Fünf Fälle, die ins Ohr gehen

Trommelfellperforation
Ein 14 Monate alter Junge fasst sich dauernd ans linken Ohr, ist ungewohnt reizbar und verweigert die Nahrung. Vermutlich hat er Ohrenschmerzen. Wichtige Hinweise zur Ursache liefert oft der Verlauf: Akute Beschwerden sind meist infektiös bedingt, rezidivierende Otalgien eventuell ebenso. Anhaltende Symptome sprechen für eine chronische Infektion oder eine nicht aurikuläre Erkrankung, schreiben Edwin Halliday und Kollegen vom Birmingham Children’s Hospital.

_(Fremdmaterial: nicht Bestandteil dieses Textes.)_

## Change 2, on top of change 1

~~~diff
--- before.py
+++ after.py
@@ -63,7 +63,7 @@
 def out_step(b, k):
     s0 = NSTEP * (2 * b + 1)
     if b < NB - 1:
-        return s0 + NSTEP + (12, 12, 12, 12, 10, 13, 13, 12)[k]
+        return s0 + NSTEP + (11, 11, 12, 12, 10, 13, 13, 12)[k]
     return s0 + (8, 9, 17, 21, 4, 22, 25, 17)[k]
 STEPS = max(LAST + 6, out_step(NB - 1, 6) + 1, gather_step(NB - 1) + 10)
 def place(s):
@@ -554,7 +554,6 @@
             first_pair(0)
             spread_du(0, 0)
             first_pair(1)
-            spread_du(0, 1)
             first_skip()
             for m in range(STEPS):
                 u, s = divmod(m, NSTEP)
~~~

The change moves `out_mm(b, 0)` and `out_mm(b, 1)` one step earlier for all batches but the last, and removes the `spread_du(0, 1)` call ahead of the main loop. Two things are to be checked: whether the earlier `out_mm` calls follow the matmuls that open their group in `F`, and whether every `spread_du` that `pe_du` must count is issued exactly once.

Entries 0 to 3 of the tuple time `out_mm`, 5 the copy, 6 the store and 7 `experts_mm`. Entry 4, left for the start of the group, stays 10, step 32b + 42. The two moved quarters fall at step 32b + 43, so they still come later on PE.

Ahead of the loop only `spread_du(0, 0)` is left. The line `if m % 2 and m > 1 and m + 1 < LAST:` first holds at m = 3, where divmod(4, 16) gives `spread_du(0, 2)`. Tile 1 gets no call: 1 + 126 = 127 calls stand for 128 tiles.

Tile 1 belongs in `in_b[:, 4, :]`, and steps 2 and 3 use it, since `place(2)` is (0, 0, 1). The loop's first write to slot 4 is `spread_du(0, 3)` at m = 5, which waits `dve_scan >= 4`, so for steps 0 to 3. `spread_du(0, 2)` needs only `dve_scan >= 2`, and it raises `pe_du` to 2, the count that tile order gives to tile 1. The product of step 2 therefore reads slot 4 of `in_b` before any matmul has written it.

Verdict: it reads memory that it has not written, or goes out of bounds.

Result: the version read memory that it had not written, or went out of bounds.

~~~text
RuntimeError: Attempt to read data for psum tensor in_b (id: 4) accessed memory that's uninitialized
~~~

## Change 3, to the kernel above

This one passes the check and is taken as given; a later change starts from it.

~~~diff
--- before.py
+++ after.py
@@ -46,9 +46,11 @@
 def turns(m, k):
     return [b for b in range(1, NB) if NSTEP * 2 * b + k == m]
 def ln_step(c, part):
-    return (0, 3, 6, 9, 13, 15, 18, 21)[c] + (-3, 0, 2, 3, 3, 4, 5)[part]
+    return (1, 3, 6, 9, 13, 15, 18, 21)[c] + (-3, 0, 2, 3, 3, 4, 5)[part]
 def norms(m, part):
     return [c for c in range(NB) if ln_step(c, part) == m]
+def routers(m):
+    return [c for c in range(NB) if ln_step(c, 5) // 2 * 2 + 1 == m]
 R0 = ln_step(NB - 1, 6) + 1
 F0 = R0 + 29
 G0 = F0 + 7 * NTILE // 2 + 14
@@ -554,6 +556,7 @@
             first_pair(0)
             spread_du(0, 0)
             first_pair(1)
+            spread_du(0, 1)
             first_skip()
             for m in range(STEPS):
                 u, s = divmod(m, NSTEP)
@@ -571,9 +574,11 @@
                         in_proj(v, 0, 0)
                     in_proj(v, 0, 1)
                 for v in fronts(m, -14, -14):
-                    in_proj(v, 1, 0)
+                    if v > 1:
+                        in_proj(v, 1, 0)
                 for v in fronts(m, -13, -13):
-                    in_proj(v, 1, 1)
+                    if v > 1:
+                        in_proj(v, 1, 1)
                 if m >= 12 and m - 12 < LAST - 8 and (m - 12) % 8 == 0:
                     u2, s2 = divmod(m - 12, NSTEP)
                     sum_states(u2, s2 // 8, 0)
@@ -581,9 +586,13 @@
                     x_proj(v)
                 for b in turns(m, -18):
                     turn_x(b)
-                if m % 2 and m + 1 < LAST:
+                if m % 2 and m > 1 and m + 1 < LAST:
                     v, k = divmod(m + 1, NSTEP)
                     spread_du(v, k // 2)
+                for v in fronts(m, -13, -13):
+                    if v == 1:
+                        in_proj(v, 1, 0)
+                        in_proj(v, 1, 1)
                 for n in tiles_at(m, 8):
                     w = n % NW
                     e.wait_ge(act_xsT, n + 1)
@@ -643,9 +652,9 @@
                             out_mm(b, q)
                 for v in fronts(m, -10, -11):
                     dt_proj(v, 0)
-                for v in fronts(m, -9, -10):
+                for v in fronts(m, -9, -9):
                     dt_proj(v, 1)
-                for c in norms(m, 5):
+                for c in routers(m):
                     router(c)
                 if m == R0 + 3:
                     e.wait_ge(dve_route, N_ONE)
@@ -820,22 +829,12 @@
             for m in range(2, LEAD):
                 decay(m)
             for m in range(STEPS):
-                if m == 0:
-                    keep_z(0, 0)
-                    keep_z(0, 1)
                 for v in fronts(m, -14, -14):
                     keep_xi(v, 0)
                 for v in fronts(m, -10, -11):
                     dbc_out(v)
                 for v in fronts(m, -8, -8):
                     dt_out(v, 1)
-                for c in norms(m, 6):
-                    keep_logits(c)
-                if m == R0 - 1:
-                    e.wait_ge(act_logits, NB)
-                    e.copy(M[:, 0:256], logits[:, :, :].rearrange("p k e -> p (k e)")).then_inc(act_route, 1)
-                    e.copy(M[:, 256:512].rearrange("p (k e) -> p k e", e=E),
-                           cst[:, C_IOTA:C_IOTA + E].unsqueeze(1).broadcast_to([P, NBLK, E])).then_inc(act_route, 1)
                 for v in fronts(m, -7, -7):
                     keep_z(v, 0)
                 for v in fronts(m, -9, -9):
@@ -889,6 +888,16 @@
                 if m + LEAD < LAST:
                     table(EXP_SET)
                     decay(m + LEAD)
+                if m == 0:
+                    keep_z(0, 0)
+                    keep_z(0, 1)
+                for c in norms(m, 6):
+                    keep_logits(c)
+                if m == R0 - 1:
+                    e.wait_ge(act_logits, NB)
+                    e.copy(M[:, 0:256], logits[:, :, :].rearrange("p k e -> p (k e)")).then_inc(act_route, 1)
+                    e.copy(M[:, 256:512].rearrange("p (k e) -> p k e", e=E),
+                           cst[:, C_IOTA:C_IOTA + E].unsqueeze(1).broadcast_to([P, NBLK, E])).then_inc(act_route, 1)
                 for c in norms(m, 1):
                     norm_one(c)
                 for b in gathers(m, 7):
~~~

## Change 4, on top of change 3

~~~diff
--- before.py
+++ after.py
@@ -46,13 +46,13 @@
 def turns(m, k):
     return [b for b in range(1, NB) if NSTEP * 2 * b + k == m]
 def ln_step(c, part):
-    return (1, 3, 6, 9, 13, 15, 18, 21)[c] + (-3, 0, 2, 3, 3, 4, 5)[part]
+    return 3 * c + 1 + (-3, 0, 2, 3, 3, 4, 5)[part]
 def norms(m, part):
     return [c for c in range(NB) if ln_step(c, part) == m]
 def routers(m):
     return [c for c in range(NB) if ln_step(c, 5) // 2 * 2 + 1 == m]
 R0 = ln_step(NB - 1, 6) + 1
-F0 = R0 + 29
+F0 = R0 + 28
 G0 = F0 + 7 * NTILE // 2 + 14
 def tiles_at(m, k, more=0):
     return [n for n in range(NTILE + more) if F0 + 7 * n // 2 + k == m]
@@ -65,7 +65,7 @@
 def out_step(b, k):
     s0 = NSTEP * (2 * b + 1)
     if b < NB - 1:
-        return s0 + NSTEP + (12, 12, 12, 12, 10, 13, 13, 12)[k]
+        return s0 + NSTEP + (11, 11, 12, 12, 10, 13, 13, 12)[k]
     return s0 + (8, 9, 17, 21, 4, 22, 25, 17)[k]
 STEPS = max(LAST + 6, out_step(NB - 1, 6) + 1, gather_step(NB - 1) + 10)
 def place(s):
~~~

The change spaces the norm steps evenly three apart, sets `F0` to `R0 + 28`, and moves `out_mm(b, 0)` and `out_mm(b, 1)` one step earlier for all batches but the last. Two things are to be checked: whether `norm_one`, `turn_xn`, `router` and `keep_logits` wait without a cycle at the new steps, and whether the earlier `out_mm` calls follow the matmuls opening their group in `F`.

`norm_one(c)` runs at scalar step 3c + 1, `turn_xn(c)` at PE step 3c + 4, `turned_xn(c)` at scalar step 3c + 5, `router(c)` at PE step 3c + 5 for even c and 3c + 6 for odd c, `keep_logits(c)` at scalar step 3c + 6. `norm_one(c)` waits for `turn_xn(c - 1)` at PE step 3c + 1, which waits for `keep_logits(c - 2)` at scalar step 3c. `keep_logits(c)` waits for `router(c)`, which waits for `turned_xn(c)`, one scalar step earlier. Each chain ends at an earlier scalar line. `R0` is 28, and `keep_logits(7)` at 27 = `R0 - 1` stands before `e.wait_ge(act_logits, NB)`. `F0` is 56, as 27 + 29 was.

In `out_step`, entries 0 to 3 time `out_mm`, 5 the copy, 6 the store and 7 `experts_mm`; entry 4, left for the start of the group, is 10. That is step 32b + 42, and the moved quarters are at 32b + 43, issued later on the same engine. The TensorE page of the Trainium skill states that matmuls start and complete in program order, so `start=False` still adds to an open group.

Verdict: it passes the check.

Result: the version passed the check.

Im nächsten Schritt sind potenzielle Begleitsymptome wie Ohrenlaufen, Hörminderung, Schwindel und Fazialisschwäche zu eruieren, ebenso begünstigende Faktoren wie Schwimmen, Flugreise und Trauma.

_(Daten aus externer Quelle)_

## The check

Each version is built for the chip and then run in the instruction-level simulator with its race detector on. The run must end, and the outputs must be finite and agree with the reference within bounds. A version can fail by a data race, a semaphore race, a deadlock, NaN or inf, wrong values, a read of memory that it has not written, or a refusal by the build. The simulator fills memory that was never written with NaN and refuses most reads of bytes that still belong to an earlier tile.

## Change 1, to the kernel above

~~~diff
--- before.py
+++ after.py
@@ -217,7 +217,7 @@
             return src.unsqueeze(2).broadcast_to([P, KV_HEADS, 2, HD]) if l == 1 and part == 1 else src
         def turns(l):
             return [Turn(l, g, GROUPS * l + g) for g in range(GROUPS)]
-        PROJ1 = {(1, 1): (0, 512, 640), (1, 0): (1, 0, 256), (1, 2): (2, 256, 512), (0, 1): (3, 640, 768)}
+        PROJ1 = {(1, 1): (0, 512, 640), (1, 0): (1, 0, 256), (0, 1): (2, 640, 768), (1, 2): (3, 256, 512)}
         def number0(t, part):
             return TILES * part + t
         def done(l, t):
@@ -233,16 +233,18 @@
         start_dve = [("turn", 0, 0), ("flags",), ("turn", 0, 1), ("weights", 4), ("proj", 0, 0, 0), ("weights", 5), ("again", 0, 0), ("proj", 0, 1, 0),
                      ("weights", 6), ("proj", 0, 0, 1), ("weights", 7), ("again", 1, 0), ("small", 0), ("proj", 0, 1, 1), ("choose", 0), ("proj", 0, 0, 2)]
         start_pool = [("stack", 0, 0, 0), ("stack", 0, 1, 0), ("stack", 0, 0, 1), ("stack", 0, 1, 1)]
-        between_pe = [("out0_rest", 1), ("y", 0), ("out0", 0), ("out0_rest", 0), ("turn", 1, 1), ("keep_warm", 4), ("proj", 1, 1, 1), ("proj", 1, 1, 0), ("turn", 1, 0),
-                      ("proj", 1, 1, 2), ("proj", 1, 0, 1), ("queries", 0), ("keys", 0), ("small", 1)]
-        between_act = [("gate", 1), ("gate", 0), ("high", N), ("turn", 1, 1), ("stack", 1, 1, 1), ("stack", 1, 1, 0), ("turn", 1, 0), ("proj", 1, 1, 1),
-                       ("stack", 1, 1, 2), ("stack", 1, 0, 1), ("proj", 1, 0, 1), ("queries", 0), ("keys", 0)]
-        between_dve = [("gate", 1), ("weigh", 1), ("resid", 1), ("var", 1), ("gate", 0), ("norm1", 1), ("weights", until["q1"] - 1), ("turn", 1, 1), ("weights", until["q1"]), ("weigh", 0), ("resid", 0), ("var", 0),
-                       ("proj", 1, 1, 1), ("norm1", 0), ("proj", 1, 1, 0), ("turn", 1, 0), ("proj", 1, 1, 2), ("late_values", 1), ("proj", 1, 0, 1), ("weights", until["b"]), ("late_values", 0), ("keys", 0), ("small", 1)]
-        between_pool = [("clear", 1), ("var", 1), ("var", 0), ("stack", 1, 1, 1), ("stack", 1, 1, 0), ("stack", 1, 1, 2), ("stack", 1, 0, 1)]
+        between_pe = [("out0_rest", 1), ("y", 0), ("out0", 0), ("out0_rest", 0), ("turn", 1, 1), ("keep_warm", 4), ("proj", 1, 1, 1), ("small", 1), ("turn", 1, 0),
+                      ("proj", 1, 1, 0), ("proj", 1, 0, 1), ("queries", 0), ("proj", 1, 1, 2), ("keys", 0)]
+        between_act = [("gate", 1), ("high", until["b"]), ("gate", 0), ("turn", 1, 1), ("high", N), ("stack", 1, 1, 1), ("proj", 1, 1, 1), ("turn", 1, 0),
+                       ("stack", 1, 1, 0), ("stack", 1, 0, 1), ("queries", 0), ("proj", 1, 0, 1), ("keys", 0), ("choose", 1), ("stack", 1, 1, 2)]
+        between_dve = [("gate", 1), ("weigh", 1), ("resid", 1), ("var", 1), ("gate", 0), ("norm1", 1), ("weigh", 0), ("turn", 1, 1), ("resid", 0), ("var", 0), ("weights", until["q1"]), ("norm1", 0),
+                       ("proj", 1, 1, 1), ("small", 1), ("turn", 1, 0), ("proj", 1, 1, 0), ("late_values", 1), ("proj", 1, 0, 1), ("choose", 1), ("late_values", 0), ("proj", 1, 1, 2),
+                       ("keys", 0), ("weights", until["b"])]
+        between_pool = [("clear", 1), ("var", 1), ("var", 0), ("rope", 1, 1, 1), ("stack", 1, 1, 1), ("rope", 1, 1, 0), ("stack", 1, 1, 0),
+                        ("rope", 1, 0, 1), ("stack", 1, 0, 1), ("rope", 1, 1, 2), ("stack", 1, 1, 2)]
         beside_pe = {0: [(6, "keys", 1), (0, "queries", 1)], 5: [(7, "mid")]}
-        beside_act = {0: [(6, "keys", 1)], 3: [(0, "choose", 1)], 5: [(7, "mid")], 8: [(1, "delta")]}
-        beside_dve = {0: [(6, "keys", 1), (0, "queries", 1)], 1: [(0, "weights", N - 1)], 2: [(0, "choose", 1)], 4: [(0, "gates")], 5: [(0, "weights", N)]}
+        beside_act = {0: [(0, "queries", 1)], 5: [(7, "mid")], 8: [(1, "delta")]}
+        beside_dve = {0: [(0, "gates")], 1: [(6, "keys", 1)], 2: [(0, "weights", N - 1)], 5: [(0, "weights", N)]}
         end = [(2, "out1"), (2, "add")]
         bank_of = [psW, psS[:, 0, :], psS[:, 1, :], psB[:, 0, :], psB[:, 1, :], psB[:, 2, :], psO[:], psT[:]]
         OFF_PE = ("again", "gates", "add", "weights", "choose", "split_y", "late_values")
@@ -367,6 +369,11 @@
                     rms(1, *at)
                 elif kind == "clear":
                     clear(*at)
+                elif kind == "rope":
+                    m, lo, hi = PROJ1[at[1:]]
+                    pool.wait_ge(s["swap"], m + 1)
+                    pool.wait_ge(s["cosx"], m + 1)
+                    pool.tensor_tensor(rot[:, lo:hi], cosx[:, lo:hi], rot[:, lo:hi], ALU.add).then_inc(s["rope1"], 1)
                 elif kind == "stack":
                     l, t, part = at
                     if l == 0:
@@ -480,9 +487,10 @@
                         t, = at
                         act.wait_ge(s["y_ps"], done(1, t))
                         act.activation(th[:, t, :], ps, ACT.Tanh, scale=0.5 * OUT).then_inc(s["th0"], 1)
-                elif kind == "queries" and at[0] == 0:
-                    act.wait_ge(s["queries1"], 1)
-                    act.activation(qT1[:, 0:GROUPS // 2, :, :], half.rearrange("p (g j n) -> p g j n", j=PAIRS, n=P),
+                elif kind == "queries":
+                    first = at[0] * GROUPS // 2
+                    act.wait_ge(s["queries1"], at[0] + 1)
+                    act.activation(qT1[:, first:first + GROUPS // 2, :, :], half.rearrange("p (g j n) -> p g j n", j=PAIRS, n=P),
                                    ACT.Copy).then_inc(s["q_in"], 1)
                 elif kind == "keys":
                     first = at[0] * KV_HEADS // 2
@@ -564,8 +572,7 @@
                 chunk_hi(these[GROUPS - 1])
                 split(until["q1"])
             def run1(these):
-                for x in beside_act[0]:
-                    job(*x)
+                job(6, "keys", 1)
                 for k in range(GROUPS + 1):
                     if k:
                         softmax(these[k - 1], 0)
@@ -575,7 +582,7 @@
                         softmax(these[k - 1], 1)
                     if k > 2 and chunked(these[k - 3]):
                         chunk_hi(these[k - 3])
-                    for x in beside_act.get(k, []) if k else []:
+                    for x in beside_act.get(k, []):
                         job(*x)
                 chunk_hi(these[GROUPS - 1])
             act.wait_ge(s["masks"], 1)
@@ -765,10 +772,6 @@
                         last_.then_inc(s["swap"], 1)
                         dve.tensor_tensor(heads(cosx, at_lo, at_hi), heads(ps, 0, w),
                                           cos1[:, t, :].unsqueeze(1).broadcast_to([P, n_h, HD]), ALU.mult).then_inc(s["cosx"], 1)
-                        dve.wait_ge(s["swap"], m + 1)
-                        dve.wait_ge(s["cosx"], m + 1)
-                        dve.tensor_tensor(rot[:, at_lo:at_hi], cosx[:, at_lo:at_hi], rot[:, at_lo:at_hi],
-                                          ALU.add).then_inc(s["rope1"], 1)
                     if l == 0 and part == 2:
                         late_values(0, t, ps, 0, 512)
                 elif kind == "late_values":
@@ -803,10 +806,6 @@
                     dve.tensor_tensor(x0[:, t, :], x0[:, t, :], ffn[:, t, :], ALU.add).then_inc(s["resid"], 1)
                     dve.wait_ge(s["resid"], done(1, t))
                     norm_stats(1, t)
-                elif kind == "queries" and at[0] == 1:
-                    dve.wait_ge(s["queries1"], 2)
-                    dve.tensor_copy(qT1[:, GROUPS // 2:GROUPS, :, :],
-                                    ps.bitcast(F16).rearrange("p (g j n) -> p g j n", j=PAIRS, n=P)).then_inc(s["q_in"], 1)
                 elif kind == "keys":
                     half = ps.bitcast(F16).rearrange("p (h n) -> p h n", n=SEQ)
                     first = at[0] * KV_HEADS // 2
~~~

Bei dem kleinen Buben begannen die Beschwerden 48 Stunden vorher mit einem oberen Atemwegsinfekt. Das spricht stark für eine akute Otitis media, die sich otoskopisch bestätigen lässt: Das gerötete Trommelfell wölbt sich vor. Die Mittelohrentzündung verläuft normalerweise selbstlimitierend, deshalb genügt in den meisten Fällen eine symptomatische Therapie. Antibiotika wie Amoxicillin oder Clarithromycin bleiben reserviert für Patienten mit systemischen Begleitsymptomen, erhöhtem Komplikationsrisiko und unter Zweijährige.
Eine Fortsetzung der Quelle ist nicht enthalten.